On March 16, 2004, the plaintiff filed a timely charge of discrimination with the New York State Division of Human Rights (“NYSDHR”). The plaintiffs charge was dual-filed with the United States Equal Opportunity Commission (“EEOC”). On March 17, 2005, the EEOC issued a Notice of Right to Sue to the plaintiff. On May 16, 2005, the plaintiff commenced this action within ninety days of receipt of the Notice, claiming that the defendant violated the provisions of Title VII.

On July 5, 2005, the defendant made the present motion pursuant to Rule 12(b)(6) of the Federal Rules of Civil Procedure (“Fed. R. Civ.P.”) to dismiss the complaint for failure to state a claim for which relief may be granted. On July 18, 2005, the same day that the plaintiff filed an affidavit in opposition to the defendant’s motion, the plaintiff submitted a letter seeing to amend the complaint.
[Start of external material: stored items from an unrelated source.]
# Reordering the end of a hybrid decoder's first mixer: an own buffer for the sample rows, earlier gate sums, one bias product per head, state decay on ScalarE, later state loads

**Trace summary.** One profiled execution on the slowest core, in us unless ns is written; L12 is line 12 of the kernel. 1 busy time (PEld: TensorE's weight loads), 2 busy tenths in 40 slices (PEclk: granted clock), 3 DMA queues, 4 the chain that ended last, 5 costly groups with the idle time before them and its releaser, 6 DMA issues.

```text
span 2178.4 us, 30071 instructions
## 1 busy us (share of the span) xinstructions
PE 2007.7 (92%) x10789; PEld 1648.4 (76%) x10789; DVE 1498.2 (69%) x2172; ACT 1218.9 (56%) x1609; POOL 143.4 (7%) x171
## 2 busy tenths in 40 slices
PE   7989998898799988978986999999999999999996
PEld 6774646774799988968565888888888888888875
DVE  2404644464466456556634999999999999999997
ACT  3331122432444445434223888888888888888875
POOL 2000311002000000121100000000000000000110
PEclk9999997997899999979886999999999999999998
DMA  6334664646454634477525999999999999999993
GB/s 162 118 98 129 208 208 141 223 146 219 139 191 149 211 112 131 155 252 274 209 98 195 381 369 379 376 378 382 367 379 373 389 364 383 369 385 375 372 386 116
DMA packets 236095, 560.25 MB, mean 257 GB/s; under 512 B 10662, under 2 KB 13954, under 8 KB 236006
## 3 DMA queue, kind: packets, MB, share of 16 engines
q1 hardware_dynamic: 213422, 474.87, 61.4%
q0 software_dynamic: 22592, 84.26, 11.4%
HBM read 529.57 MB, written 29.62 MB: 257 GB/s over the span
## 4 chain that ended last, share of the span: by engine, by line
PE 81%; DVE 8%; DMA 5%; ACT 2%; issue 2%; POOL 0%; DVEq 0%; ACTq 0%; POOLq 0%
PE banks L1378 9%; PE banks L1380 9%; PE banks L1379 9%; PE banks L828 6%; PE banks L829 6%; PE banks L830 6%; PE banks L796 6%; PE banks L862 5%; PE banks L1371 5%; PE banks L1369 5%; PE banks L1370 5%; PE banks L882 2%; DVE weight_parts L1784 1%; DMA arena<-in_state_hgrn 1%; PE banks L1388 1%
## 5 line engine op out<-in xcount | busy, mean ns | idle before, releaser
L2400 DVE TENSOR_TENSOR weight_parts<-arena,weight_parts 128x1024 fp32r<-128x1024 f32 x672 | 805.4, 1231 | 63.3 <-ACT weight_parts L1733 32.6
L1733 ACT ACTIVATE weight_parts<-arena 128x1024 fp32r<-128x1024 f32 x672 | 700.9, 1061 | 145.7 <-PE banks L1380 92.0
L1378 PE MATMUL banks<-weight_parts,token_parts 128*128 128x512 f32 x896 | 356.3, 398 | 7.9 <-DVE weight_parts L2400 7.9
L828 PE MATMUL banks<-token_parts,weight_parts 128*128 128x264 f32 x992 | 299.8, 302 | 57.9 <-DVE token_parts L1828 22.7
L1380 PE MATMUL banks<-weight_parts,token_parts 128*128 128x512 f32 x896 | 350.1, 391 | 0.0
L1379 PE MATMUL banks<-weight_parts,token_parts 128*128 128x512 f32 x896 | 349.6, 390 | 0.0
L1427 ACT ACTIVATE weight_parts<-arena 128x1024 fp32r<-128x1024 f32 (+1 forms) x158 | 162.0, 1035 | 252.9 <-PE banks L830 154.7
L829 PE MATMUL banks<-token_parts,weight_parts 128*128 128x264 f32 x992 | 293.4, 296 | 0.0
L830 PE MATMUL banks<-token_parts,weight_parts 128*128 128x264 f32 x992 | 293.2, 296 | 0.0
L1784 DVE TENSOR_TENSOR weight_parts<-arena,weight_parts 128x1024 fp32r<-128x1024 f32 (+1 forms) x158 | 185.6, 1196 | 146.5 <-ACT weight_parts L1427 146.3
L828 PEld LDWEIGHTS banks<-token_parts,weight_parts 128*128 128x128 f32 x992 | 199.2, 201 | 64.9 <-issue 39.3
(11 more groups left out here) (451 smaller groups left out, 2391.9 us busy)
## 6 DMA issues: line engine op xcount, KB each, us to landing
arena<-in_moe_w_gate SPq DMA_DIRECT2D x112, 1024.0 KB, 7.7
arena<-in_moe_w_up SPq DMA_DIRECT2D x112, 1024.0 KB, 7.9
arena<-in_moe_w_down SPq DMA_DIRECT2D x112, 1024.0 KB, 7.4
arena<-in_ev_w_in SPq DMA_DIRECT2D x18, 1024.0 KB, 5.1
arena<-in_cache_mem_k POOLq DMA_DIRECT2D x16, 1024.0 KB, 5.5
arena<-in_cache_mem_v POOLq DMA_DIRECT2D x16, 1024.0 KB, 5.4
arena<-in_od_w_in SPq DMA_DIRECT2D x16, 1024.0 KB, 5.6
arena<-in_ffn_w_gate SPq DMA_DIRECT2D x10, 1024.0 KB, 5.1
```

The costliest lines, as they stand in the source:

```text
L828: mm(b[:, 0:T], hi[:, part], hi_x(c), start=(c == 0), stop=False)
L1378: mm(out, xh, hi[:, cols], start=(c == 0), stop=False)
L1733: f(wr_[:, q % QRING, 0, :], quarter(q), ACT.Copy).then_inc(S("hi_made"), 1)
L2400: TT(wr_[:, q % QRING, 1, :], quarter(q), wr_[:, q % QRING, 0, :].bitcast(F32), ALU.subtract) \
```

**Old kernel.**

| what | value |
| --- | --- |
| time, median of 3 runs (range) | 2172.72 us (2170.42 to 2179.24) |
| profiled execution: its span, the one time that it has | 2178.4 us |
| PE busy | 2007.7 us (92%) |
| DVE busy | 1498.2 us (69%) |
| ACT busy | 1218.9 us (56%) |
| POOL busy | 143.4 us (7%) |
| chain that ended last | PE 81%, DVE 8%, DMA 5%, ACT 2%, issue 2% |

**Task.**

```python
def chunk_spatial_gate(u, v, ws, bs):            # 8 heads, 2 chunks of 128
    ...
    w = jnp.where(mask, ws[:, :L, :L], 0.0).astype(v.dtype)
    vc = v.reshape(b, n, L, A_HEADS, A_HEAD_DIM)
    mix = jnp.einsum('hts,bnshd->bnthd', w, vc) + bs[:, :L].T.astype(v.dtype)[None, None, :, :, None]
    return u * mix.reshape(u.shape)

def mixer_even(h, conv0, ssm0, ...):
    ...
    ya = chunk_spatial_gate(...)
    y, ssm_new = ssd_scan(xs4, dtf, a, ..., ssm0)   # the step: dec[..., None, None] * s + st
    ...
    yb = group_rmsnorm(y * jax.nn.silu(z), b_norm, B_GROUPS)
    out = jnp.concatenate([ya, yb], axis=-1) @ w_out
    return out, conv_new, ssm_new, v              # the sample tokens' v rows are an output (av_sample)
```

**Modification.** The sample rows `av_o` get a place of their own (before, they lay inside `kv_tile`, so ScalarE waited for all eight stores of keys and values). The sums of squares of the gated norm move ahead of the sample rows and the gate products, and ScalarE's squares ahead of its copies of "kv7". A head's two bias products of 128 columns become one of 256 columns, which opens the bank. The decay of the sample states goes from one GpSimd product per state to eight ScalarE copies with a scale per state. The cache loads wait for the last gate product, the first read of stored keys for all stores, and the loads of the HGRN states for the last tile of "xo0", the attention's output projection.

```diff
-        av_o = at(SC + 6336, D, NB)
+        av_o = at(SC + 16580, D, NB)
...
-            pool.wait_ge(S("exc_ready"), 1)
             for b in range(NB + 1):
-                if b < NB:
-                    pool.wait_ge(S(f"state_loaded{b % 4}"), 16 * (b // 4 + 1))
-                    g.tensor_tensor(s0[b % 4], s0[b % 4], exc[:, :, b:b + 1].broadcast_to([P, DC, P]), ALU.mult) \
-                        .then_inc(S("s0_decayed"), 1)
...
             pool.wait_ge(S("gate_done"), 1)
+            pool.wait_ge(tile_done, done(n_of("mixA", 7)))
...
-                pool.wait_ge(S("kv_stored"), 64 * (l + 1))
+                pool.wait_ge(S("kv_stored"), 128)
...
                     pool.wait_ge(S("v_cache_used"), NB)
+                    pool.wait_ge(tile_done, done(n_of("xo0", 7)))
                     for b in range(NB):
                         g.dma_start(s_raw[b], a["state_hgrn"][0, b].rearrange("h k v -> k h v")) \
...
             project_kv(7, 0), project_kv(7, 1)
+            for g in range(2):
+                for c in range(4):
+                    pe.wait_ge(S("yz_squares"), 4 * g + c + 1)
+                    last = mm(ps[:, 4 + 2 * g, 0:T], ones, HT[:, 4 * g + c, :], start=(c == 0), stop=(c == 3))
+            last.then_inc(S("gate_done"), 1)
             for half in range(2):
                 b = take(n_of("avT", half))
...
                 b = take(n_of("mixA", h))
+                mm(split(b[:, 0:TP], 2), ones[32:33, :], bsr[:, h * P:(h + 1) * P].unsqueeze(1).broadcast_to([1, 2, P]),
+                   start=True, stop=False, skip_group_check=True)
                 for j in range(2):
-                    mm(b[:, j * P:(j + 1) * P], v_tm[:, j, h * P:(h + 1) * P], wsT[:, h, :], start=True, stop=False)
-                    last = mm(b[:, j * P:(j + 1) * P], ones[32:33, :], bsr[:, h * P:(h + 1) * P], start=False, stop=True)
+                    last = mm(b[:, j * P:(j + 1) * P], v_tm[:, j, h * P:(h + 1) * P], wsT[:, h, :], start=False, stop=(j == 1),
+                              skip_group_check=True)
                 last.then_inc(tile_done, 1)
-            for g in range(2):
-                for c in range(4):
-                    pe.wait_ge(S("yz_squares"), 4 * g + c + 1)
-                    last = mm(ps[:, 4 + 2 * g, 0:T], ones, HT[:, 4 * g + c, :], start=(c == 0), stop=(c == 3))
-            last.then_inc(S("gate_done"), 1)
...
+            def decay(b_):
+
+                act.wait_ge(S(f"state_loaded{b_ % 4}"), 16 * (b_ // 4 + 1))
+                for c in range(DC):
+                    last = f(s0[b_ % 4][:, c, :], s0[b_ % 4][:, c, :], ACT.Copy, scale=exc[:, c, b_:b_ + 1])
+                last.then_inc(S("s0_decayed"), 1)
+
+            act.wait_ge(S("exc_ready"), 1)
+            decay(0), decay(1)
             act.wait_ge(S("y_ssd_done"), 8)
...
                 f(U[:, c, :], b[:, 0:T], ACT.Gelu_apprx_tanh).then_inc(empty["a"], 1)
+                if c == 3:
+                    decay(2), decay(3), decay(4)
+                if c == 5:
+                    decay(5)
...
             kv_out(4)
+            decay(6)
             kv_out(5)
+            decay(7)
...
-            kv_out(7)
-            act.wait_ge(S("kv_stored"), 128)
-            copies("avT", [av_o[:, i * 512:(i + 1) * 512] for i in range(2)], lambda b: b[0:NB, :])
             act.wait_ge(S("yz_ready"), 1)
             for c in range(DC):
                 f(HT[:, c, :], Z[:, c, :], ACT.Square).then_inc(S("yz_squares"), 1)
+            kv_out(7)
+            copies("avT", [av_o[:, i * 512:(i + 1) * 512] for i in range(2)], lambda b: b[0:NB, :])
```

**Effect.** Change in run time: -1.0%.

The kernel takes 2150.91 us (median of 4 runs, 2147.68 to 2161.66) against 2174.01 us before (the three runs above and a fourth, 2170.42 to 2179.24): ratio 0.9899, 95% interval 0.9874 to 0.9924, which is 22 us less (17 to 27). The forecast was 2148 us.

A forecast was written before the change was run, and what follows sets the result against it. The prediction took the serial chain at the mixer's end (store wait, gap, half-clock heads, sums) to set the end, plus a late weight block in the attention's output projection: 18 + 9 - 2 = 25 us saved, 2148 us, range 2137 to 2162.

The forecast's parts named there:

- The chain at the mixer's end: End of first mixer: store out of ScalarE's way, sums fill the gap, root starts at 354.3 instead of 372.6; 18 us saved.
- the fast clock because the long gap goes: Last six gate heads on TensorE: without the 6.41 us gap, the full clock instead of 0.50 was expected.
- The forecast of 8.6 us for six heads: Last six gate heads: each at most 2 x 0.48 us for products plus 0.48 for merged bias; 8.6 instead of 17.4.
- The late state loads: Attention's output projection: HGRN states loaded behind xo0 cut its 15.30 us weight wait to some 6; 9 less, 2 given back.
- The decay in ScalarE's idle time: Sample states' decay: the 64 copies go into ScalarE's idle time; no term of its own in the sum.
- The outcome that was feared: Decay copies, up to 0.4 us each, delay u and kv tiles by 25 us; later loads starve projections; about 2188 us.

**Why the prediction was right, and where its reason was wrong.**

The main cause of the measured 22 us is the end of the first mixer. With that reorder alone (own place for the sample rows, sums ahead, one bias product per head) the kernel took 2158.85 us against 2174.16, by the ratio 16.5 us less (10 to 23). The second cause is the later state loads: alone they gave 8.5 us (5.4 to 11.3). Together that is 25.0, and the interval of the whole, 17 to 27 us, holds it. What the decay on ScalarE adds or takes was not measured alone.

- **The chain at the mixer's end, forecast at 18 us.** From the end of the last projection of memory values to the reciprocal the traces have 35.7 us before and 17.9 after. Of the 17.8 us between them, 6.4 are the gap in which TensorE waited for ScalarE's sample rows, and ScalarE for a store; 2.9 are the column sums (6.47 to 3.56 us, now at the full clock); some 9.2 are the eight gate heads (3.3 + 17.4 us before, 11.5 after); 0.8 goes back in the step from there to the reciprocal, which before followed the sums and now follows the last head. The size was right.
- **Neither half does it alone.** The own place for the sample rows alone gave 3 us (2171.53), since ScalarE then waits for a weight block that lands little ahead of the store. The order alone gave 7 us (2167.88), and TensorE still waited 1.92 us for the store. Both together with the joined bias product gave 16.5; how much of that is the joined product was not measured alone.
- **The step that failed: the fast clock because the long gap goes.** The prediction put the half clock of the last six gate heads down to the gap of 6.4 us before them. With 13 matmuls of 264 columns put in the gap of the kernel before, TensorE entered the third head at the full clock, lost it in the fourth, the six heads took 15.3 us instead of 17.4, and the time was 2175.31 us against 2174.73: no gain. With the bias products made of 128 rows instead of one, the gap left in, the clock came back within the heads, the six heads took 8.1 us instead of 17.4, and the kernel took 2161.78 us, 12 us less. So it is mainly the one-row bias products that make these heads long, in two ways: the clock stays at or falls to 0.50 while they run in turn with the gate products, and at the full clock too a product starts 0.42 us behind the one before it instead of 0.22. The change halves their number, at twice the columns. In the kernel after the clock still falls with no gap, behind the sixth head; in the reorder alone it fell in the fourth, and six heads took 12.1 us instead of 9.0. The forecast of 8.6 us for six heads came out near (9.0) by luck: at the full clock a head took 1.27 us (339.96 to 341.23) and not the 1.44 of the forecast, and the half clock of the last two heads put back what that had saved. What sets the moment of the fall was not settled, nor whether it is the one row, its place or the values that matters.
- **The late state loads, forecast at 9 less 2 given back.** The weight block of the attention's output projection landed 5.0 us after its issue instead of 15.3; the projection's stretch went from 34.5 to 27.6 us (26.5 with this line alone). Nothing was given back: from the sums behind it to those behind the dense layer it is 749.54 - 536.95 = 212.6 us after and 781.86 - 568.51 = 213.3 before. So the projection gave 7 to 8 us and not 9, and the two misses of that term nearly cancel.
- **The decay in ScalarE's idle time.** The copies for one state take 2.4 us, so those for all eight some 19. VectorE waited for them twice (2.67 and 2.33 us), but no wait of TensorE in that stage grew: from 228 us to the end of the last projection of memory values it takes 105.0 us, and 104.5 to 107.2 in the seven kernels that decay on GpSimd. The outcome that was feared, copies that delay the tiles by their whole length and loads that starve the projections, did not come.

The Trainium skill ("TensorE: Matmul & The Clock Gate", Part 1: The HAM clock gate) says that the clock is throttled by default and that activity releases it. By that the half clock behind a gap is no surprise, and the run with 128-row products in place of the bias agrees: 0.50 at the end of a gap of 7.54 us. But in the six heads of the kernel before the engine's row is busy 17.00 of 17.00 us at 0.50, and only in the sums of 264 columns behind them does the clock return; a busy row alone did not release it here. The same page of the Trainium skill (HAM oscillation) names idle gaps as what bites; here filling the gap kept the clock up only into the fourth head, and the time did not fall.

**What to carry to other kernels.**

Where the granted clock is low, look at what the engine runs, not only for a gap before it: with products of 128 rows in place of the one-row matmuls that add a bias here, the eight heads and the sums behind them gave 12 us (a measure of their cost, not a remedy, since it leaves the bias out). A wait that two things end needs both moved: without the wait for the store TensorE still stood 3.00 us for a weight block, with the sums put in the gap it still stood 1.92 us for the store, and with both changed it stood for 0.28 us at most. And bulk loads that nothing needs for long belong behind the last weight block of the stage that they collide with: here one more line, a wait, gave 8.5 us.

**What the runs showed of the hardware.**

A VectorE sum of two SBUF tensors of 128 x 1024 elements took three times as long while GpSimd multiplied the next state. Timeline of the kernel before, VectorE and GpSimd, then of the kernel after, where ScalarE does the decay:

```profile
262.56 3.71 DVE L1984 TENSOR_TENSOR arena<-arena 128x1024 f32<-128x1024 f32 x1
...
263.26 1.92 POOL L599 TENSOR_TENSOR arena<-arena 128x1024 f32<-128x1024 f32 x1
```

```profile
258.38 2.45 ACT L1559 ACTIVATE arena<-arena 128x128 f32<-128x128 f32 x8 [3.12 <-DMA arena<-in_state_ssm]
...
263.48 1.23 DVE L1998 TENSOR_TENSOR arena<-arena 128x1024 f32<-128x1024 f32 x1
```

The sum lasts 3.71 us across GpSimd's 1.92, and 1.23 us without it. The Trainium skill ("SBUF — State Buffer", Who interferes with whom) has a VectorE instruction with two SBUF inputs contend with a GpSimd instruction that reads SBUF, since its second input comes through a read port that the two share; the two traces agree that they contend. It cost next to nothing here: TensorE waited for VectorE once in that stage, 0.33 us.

The proposed amended complaint differs from the original complaint insofar as it identifies the plaintiffs race and adds claims of retaliation and unequal terms and conditions of employment. The defendant has filed a reply memorandum in further support of its motion to dismiss and in opposition to the plaintiffs request for leave to amend the complaint.

B. As to Plaintiffs Amended Complaint

Fed.R.Civ.P. 15(a) provides that a party is entitled to amend its pleading “once as a matter of course at any time before any responsive pleading is served.” Here, the defendant filed a motion to dismiss. A motion to dismiss is not a responsive pleading and, thus, the plaintiffs amended complaint is properly before the court. Barbara v. New York Stock Exchange, Inc., 99 F.3d 49, 56 (2d Cir.1996).

Furthermore, concurrently with the submission of her amended complaint the plaintiff filed an affidavit in opposition to the defendant’s motion to dismiss. The plaintiffs affidavit includes additional factual allegations regarding her treatment while employed by LIJ and annexes the plaintiffs NYSDHR complaint. In consideration of the plaintiffs pro se status and the liberal rules regarding amendments to pleadings, the Court will treat the factual allegations in the affidavit and its attachments as amendments to the complaint. See Brooks v. Hevesi, No. 95 Civ. 3209(JSM), 1995 WL 758611 (S.D.N.Y. Dec. 22, 1995). Accordingly, the motion to dismiss will be considered as being directed at the amended complaint. See Levy v. Lerner, 853 F.Supp. 636, 638 (E.D.N.Y.1994). The defendant will not suffer any prejudice from this because LIJ has ad *482 dressed the amended complaint in its reply memorandum in further support of its motion to dismiss.

C. Factual Background

The following facts are derived from the amended complaint and are taken as true for the purposes of this motion.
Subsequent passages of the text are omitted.